There are infinite examples of what’s messed up right here and now. One indicator of our messed-up-ness is that there are two months in the year designated to raise awareness of sexual violence in our culture. October is “Domestic Violence Awareness Month” and April is “Sexual Assault Awareness Month.” In the context of our own huddled secrecy, our breathless silence in spite of receiving the breath of the Holy Spirit, and our reluctance to carry out Christ’s message of peace and discernment, it is clear that sexual violence is a spiritual crisis. In our Easter celebration of the exoneration of Jesus – of God’s embrace of the human body – calling it very good – we must remember that in the United States, one in four women have suffered domestic abuse. Worldwide it’s more like one in three. In the United States, domestic violence has been reported in 28% of households – just a fraction of the estimated unreported total.

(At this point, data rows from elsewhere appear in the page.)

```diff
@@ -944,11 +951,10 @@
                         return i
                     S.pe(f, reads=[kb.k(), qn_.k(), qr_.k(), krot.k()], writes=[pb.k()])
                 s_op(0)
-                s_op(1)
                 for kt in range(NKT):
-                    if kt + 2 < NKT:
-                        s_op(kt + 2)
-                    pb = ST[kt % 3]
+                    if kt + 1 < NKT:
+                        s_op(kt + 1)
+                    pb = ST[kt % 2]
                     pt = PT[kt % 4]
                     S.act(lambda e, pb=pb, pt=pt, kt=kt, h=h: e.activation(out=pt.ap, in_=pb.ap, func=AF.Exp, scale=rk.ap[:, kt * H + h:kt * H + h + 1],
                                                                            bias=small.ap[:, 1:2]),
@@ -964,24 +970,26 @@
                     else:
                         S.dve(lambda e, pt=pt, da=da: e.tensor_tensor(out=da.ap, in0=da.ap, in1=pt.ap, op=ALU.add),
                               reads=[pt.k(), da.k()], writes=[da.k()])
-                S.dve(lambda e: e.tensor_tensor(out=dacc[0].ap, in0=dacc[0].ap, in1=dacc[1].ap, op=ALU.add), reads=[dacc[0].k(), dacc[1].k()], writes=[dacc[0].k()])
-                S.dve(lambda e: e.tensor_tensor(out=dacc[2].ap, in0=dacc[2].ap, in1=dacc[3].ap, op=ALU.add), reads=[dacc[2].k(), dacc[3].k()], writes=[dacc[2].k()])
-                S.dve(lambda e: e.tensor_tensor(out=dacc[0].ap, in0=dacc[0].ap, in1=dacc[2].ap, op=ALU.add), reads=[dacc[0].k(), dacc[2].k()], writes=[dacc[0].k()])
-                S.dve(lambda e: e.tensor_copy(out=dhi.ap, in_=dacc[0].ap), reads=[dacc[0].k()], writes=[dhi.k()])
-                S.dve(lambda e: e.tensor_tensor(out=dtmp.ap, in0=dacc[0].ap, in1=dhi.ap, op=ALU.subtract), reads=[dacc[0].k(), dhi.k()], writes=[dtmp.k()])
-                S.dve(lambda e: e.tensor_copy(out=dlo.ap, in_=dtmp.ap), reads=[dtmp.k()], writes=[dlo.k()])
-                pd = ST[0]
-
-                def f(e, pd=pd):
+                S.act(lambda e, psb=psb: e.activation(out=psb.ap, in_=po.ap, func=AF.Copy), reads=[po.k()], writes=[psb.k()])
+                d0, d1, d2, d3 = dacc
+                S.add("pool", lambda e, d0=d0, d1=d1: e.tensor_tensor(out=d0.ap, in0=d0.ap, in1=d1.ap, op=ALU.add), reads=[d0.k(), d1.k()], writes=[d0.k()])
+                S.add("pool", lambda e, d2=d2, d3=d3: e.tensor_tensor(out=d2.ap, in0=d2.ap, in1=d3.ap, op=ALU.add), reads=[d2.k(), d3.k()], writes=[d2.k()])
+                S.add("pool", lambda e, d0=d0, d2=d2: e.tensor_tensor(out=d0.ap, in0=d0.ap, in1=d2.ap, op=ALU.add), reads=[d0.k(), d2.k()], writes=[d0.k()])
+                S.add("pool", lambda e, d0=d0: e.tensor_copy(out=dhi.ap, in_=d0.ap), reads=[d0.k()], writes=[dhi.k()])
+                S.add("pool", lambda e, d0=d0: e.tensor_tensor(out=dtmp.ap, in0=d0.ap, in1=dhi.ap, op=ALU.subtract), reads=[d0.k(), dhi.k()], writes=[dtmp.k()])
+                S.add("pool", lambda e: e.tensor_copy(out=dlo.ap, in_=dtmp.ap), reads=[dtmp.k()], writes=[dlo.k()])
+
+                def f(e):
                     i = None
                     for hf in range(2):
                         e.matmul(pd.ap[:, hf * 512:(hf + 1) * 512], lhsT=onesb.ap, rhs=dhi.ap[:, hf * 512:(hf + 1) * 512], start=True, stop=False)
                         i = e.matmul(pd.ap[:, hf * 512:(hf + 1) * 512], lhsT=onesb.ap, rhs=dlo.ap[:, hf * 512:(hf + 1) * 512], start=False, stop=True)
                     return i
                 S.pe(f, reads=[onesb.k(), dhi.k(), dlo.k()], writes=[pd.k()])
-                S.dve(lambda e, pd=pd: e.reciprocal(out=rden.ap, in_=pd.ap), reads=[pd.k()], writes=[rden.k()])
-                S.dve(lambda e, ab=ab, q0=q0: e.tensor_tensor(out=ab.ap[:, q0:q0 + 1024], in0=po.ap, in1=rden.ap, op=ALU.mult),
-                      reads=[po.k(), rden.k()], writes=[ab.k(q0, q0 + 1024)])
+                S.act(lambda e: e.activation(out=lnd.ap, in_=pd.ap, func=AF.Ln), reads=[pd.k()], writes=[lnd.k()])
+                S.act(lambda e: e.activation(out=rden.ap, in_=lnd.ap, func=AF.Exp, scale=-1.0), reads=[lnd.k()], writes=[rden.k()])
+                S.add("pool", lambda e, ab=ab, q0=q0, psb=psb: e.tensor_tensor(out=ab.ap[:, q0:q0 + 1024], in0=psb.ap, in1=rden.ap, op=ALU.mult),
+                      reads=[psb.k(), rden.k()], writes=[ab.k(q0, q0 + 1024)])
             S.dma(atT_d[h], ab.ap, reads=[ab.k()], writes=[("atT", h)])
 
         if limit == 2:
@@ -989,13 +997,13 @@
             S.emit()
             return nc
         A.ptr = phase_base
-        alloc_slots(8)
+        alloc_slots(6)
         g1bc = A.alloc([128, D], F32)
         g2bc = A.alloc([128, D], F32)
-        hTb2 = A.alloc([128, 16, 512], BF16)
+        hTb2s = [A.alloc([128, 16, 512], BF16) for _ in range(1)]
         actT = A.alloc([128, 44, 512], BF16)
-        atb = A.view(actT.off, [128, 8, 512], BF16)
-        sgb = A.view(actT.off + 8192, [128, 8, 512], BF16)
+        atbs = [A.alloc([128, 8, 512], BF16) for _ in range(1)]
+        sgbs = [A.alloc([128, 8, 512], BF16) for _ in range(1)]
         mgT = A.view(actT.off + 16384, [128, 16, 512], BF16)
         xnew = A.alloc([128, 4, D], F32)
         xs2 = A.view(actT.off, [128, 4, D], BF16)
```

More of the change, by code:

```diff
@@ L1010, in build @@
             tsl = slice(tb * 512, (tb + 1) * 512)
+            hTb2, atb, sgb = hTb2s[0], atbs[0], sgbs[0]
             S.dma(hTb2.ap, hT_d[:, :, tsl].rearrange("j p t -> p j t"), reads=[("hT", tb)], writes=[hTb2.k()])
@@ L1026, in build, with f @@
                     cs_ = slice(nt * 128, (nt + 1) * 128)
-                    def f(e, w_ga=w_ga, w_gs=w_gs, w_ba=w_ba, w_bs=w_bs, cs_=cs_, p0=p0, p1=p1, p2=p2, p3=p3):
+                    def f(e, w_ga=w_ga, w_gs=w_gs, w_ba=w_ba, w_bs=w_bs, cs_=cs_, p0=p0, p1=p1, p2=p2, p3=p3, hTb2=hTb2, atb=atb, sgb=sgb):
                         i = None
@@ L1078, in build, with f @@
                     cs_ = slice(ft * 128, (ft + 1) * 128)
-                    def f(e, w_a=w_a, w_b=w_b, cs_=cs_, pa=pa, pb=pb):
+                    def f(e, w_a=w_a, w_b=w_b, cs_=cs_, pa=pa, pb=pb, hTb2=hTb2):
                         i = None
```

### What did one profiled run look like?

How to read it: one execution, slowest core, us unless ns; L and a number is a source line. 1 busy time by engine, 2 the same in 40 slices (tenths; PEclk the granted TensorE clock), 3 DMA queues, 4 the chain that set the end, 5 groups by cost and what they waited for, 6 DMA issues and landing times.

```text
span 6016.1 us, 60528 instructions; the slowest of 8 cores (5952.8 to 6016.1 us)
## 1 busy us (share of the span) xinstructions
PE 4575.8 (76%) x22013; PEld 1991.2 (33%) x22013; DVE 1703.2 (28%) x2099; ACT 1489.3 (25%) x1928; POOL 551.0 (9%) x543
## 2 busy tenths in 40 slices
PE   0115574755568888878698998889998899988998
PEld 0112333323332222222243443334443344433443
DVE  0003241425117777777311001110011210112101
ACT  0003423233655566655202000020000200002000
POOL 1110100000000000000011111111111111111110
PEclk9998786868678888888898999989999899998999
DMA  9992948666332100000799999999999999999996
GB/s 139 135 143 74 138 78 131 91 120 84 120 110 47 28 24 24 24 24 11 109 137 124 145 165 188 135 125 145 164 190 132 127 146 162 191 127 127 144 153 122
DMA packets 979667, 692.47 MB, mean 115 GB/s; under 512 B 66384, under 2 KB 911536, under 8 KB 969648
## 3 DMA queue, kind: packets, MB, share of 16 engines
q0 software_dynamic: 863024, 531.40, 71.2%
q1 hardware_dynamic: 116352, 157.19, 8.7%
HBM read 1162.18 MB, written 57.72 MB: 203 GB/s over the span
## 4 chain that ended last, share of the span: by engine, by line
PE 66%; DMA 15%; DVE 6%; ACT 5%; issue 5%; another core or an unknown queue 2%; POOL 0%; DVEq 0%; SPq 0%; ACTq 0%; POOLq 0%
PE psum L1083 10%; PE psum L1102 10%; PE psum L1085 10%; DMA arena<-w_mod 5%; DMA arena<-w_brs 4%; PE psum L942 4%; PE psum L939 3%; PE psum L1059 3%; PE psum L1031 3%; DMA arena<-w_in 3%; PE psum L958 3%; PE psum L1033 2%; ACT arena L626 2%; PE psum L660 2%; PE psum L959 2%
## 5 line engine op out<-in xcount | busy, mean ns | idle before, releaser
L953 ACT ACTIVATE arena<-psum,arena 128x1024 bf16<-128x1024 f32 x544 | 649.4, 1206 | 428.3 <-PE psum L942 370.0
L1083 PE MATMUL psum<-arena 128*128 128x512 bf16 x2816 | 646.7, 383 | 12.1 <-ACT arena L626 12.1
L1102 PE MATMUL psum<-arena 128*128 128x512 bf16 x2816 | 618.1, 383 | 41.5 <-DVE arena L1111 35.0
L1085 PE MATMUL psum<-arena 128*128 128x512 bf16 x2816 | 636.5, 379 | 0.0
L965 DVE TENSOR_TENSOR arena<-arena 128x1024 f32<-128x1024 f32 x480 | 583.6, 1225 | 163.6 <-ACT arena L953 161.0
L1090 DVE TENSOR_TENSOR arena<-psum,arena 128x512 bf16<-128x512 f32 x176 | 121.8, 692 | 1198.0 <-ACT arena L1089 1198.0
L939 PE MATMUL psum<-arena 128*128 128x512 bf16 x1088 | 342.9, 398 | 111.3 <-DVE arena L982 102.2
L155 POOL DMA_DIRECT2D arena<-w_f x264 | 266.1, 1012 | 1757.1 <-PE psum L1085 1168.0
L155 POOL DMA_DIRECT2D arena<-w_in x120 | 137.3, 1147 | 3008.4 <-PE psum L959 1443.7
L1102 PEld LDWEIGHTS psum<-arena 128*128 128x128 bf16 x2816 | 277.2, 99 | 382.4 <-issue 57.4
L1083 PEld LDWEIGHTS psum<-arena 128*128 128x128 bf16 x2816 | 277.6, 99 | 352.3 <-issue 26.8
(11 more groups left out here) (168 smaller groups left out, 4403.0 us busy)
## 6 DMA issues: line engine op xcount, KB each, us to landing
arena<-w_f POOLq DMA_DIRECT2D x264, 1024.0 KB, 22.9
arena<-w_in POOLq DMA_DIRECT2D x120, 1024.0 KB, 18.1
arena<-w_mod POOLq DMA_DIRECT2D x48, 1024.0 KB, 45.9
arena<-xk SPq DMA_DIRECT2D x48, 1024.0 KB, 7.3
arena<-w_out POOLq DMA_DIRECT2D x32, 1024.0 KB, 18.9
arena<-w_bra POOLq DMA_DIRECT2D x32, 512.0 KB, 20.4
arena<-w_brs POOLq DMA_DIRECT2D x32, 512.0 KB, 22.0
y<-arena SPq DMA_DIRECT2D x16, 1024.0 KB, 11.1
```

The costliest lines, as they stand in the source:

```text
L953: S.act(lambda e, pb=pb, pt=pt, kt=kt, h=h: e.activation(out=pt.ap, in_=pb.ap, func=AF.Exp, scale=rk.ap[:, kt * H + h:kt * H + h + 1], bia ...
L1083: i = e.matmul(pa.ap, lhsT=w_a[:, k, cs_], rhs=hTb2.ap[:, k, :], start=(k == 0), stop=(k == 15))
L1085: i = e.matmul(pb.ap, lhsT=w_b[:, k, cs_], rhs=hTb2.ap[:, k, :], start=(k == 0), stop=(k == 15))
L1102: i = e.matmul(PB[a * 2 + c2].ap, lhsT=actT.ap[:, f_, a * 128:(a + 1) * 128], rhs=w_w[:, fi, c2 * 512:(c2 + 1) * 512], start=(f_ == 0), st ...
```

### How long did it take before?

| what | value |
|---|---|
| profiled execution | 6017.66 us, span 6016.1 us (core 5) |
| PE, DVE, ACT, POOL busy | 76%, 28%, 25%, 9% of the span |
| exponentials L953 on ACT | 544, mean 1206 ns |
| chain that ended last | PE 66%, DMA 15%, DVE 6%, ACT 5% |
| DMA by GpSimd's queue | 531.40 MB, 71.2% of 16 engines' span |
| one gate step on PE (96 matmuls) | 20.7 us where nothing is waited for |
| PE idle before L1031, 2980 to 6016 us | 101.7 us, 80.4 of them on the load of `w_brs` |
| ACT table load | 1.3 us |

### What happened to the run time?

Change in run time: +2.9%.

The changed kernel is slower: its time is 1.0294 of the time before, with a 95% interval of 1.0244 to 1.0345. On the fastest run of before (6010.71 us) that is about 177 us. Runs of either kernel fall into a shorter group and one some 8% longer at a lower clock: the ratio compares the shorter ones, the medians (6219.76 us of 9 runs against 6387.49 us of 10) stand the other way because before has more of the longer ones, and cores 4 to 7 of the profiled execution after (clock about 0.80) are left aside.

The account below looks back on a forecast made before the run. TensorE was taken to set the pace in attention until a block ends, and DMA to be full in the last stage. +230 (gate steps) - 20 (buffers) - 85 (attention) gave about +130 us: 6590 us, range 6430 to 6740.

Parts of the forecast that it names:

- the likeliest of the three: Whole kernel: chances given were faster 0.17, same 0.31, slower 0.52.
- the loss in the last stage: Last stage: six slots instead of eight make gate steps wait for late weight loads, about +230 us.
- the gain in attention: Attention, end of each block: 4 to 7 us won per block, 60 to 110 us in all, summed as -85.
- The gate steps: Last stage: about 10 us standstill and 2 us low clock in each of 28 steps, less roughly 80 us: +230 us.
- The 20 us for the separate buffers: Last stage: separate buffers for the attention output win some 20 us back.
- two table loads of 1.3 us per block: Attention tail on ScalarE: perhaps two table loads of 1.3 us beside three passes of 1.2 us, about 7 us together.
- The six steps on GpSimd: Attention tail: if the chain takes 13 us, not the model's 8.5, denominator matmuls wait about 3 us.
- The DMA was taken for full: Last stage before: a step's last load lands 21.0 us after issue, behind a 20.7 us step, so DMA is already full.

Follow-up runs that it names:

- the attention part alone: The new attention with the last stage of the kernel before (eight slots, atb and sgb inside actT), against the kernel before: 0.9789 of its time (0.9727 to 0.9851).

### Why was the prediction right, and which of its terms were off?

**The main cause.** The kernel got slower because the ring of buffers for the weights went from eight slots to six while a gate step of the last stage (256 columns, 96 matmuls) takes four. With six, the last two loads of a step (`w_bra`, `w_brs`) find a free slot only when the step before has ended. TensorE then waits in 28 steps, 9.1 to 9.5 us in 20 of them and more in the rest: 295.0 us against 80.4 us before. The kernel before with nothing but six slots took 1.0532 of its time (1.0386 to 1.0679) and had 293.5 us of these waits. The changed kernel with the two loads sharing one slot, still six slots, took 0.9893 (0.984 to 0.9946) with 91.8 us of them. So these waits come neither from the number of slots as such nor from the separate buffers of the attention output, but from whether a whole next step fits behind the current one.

In the United States, domestic violence is the leading cause of death in women – more than the next three causes combined.
And it’s not just women who suffer, but also men, children, the elderly, and persons with different abilities can be victims of domestic abuse. Abuse cuts across all racial, ethnic, and socio-economic categories. Abuse is not only physical, but can be financial, psychological, emotional, and spiritual. The perpetrators can be men or women, children or parents, whoever has the advantage, seeming to hold sway through violence, oppression, and manipulation…. That’s messed up.
Part of what allows this mess to persist is that we do not see sexual coercion or violence as a significant stain on the new creation that we are called to live into as Easter people filled with the breath of the Spirit. We are disciples, huddling behind locked doors, nursing the fears induced by a mind-set of tribalism, vulnerability, and privilege…. That’s messed up.
Perhaps the mess of sexual assault seems too remote or too overwhelming, but in light of the few statistics I have mentioned, we cannot deny that it is near at hand, in our midst, and more prevalent than we want to admit. Victims of domestic abuse and sexual violence carry an enormous load of fear and shame – and will work to hide it. Perpetrators are clever and controlling, often charming and even helpful in their public lives. Chances are you know a victim or an abuser. I’m not an expert on domestic abuse or intervention. But I do know that sexual abuse has a profoundly spiritual dimension. I encourage you, if you are or know a victim or abuser, find someone to listen. Find someone who will say “How are you hurting? Tell me about your pain.”
Every act of violence, every abuse of power, starts with personal decisions – decisions to withhold peace, decisions to withhold forgiveness, decisions to withhold power. Like it or not, it’s in our nature to slide back into our former ways, to worship the old gods in whatever forms they now take, to overlook the good news of Easter – that we are not alone or abandoned even when all seems lost. What have we done to change the world in the weeks since Easter?
But there is grace. Jesus does not condemn the disciples who for the second week in a row are sequestered behind the safety of closed doors. Instead he returns again and again with peace, discernment, and empowerment. The story of the disciples in the locked room is actually a creation story. The fact is that the bible is filled with creation stories – not one, not two, but dozens of them. In fact, you could say that the Gospel of John begins and ends with creation narrative. Here is how. Remember the great opening prologue of John:
In the beginning was the Word, and the Word was with God, and the Word was God.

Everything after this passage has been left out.